Vedi l'indice degli articoli sulla realtà distopica, tra cui diversi di Agamben. Dov'è finito il supplemento d'anima che permeava la società un tempo cristiana, dove non mancavano i germi della dissoluzione, ma c'era l'antidoto di una Presenza che siamo rimasti in pochi ad invocare?
Il complice e il sovrano
Vorrei condividere con voi alcune riflessioni sulla situazione politica estrema
che abbiamo vissuto e dalla quale sarebbe ingenuo credere di essere usciti o
anche soltanto di poter uscire. Credo che anche fra di noi non tutti si siano
resi conto che quel che abbiamo di fronte è più e altro di un flagrante abuso
nell’esercizio del potere o di un pervertimento – per quanto grave – dei
principi del diritto e delle istituzioni pubbliche. Credo che ci troviamo
piuttosto di fronte una linea d’ombra che, a differenza di quella del romanzo di
Conrad, nessuna generazione può credere di poter impunemente scavalcare. E se un
giorno gli storici indagheranno su quello che è successo sotto la copertura
della pandemia, risulterà, io credo, che la nostra società non aveva forse mai
raggiunto un grado così estremo di efferatezza, di irresponsabilità e, insieme,
di disfacimento. Ho usato a ragione questi tre termini, legati oggi in un nodo
borromeo, cioè un nodo in cui ciascun elemento non può essere sciolto dagli
altri due.
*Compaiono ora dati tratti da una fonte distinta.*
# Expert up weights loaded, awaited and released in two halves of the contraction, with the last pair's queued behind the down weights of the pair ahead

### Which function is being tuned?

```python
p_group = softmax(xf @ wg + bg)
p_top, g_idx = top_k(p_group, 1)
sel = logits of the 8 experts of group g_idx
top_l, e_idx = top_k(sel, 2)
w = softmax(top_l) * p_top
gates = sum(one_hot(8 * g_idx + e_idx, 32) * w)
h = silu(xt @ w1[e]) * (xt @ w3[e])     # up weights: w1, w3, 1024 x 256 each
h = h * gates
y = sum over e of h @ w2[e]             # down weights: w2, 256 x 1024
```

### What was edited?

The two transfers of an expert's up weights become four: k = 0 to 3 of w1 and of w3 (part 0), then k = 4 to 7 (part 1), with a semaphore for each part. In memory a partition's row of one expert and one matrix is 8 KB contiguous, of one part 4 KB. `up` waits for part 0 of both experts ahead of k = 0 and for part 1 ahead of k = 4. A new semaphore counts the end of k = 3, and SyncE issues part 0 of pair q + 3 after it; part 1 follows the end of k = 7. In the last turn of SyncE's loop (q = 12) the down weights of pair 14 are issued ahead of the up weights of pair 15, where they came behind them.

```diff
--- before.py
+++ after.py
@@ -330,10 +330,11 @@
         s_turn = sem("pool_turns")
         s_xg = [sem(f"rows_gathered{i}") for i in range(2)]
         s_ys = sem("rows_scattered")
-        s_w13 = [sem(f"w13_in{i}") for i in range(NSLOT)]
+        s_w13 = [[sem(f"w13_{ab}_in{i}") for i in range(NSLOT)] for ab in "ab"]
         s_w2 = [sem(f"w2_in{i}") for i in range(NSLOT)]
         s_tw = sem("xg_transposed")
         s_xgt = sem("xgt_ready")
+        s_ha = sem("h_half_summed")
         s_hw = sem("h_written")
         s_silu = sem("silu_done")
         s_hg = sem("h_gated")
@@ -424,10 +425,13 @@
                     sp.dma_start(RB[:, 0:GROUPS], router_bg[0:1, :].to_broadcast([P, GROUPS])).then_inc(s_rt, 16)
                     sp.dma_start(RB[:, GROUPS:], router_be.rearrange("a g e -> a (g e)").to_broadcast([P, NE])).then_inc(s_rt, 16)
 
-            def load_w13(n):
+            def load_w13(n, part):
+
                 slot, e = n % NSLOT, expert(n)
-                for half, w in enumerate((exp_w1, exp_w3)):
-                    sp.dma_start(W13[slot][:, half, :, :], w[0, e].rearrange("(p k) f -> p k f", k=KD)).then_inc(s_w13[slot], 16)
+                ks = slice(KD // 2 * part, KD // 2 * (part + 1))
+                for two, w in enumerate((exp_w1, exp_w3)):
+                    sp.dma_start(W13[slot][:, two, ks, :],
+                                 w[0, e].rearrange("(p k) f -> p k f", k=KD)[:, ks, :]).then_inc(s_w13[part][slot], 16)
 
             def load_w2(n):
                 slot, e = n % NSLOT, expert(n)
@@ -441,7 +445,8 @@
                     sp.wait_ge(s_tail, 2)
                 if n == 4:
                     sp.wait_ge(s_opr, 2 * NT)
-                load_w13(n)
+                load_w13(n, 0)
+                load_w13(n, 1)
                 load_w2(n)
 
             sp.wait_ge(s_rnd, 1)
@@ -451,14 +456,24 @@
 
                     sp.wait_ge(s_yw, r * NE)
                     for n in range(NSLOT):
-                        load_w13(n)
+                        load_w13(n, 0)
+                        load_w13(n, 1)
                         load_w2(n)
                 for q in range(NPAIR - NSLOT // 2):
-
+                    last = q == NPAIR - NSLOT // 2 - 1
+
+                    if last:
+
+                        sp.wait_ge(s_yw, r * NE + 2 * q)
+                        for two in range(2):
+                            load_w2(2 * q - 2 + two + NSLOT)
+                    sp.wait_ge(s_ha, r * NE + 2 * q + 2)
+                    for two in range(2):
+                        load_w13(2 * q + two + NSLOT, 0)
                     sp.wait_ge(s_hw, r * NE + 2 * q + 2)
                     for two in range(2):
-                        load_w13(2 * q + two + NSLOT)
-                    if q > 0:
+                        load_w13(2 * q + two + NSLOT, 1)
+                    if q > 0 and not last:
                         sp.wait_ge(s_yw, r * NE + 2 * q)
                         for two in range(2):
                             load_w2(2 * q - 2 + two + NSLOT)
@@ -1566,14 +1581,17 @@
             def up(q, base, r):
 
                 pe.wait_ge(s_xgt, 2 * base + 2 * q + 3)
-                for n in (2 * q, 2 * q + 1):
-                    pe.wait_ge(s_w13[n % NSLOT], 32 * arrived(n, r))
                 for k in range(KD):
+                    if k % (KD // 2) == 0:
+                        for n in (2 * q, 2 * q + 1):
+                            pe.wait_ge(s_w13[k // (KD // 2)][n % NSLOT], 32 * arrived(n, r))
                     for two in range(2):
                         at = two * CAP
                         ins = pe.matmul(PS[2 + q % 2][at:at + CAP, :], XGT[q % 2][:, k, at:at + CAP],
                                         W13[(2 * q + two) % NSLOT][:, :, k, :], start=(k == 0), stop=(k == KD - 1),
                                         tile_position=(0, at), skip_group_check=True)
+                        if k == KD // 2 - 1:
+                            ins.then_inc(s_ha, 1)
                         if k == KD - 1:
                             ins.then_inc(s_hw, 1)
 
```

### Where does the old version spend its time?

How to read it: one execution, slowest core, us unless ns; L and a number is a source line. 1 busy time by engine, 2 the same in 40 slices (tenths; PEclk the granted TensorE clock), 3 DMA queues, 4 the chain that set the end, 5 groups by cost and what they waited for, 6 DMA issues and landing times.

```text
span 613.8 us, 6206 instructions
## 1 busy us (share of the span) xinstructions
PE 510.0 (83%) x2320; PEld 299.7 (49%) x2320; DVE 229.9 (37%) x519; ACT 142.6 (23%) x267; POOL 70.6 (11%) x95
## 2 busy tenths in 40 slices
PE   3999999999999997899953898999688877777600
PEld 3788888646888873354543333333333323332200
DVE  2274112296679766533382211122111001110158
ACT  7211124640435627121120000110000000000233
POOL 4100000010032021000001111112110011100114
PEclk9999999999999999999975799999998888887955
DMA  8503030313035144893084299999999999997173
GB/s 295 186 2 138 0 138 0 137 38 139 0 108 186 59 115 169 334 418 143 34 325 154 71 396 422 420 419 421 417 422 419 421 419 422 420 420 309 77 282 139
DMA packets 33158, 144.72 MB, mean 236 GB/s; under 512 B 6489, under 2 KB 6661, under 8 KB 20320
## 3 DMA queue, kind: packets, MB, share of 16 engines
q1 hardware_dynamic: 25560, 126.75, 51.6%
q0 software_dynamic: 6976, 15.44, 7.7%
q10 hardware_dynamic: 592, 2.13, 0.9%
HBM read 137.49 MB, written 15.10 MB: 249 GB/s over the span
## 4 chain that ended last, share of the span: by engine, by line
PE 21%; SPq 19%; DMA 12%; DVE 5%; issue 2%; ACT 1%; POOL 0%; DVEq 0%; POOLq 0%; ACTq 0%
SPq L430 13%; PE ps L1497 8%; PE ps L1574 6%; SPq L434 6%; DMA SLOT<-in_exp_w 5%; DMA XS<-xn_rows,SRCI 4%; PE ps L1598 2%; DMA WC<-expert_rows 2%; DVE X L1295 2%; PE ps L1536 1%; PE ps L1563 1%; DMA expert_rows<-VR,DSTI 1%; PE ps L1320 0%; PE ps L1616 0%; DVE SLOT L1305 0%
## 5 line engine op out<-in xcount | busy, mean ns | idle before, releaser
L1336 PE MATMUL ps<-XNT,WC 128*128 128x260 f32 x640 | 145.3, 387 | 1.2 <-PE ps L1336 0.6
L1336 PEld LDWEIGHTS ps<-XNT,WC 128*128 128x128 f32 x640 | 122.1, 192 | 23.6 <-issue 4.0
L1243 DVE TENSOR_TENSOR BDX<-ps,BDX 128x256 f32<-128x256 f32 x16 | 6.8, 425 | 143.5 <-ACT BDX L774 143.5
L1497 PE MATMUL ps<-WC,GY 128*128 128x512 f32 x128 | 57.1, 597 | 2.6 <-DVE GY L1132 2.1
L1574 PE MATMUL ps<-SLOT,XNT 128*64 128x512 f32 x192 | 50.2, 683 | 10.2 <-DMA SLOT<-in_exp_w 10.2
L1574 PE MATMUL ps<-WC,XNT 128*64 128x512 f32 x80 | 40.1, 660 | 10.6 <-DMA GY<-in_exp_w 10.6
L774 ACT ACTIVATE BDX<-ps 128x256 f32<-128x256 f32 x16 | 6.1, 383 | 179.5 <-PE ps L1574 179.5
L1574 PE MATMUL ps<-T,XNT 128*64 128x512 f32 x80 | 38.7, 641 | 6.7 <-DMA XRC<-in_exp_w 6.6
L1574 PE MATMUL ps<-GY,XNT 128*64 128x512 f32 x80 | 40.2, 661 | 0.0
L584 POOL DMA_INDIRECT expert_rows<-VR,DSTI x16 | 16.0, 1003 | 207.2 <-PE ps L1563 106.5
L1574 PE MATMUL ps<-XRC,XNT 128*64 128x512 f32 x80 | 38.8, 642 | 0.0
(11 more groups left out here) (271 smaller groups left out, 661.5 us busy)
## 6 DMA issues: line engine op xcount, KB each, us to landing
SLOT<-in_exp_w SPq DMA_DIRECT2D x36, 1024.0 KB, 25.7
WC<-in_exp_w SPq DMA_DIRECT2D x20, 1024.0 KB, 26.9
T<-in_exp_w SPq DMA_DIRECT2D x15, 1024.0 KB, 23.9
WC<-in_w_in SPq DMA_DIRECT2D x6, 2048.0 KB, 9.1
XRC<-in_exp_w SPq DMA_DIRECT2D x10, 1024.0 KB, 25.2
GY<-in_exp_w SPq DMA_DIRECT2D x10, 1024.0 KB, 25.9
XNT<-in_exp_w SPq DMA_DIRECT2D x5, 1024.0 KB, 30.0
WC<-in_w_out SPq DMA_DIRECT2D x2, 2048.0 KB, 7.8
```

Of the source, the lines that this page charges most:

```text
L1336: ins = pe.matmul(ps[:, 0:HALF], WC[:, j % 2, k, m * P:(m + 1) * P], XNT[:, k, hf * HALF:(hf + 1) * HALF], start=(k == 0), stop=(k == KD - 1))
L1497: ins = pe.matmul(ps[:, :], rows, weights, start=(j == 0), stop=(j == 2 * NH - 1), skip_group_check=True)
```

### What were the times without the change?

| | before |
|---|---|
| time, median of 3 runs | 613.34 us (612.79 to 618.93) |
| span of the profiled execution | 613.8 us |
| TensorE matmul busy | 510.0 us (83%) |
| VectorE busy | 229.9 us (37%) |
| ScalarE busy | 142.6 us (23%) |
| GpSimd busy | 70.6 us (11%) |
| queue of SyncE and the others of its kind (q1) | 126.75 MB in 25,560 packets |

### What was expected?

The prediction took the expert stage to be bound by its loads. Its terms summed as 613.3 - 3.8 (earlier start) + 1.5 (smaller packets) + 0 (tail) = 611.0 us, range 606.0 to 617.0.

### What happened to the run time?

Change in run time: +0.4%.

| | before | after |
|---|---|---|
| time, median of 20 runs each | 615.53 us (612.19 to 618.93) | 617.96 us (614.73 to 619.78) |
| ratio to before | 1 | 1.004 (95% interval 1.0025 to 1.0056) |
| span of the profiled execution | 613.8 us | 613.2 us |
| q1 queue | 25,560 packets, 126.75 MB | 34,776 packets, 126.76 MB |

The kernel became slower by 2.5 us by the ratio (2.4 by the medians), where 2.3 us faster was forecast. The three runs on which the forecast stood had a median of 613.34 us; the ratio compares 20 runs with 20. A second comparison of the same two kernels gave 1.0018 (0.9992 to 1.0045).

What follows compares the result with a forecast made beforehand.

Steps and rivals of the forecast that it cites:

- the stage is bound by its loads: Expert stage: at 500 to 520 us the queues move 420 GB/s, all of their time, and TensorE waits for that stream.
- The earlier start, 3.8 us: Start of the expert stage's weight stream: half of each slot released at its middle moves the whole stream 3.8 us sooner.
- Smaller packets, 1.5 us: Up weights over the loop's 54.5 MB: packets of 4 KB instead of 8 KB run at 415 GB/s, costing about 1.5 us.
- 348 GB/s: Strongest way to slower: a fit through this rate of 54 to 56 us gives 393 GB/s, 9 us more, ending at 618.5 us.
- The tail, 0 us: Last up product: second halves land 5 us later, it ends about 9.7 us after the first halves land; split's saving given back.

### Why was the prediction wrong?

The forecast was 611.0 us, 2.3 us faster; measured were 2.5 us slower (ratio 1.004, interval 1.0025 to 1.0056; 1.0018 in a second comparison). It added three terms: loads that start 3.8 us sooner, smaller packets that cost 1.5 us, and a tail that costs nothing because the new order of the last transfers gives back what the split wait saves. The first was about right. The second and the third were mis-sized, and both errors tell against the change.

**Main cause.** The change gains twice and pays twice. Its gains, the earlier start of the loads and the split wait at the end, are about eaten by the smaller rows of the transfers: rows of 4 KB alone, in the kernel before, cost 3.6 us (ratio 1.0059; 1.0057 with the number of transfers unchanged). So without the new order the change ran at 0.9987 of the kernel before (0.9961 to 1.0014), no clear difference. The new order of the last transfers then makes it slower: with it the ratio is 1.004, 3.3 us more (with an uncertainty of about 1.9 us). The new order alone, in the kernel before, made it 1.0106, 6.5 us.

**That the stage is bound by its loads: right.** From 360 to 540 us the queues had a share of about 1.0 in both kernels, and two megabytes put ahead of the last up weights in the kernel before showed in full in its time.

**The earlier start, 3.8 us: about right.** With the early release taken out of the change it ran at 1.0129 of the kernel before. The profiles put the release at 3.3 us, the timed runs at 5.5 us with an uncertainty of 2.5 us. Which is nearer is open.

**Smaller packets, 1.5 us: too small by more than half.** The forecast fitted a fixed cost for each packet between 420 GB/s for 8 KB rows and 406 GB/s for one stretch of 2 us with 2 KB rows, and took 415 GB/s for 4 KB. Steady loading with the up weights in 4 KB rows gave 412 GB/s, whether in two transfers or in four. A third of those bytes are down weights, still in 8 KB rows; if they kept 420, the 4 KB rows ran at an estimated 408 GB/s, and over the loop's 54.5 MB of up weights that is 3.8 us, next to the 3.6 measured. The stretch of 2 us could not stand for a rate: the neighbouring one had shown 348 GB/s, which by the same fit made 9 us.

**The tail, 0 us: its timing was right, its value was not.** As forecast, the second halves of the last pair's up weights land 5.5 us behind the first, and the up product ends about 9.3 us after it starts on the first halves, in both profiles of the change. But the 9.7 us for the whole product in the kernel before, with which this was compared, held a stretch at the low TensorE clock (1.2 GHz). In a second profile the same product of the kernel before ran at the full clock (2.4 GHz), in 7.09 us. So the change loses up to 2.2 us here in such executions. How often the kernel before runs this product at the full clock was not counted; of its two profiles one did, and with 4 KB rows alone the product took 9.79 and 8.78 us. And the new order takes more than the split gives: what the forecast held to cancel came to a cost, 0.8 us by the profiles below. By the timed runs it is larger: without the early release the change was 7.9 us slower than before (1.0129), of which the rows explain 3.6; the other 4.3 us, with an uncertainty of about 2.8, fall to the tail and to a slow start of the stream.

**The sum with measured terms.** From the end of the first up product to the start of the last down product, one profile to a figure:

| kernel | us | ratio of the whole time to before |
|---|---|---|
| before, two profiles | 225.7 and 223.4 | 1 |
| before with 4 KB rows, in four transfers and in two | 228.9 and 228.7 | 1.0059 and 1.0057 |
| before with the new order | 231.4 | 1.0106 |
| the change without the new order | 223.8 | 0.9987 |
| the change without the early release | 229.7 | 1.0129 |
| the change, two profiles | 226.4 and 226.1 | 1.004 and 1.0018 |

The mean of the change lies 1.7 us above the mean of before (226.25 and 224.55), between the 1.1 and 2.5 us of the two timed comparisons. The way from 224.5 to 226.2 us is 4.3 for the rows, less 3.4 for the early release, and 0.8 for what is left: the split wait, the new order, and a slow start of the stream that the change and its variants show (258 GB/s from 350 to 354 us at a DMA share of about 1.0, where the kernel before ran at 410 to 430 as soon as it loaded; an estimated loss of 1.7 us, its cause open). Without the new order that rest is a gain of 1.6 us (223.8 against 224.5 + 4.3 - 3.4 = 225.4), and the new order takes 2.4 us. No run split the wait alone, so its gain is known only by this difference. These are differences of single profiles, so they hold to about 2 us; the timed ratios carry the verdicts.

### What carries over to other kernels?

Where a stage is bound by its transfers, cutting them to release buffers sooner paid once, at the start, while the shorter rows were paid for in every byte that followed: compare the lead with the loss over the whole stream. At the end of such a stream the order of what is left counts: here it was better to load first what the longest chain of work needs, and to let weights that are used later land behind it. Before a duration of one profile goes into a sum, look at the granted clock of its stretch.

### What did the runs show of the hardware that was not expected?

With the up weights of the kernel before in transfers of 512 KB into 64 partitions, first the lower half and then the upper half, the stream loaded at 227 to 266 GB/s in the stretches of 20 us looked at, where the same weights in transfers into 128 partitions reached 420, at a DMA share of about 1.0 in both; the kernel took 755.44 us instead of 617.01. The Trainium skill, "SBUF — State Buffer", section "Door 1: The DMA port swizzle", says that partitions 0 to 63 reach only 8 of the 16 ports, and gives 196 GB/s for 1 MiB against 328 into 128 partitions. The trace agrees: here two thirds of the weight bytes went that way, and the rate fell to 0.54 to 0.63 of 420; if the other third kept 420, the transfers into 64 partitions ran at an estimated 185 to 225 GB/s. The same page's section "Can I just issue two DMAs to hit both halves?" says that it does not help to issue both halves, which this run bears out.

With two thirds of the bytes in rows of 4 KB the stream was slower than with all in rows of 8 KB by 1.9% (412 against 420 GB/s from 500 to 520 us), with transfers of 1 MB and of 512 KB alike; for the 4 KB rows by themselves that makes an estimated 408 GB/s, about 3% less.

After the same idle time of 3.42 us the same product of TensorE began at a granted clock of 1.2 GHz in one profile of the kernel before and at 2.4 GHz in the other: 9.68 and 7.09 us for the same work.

E se, come alcuni non senza ragione sostengono, la gravità di una
situazione si misura dal numero delle uccisioni, credo che anche questo indice
risulterà molto più elevato di quanto si è creduto o si finge di credere.
Prendendo in prestito da Lévi-Strauss un’espressione che aveva usato per
l’Europa nella seconda guerra mondiale, si potrebbe dire che la nostra società
ha «vomitato se stessa». Per questo io penso che non vi è per questa società una
via di uscita dalla situazione in cui si è più o meno consapevolmente confinata,
a meno che qualcosa o qualcuno non la metta da cima a fondo in questione.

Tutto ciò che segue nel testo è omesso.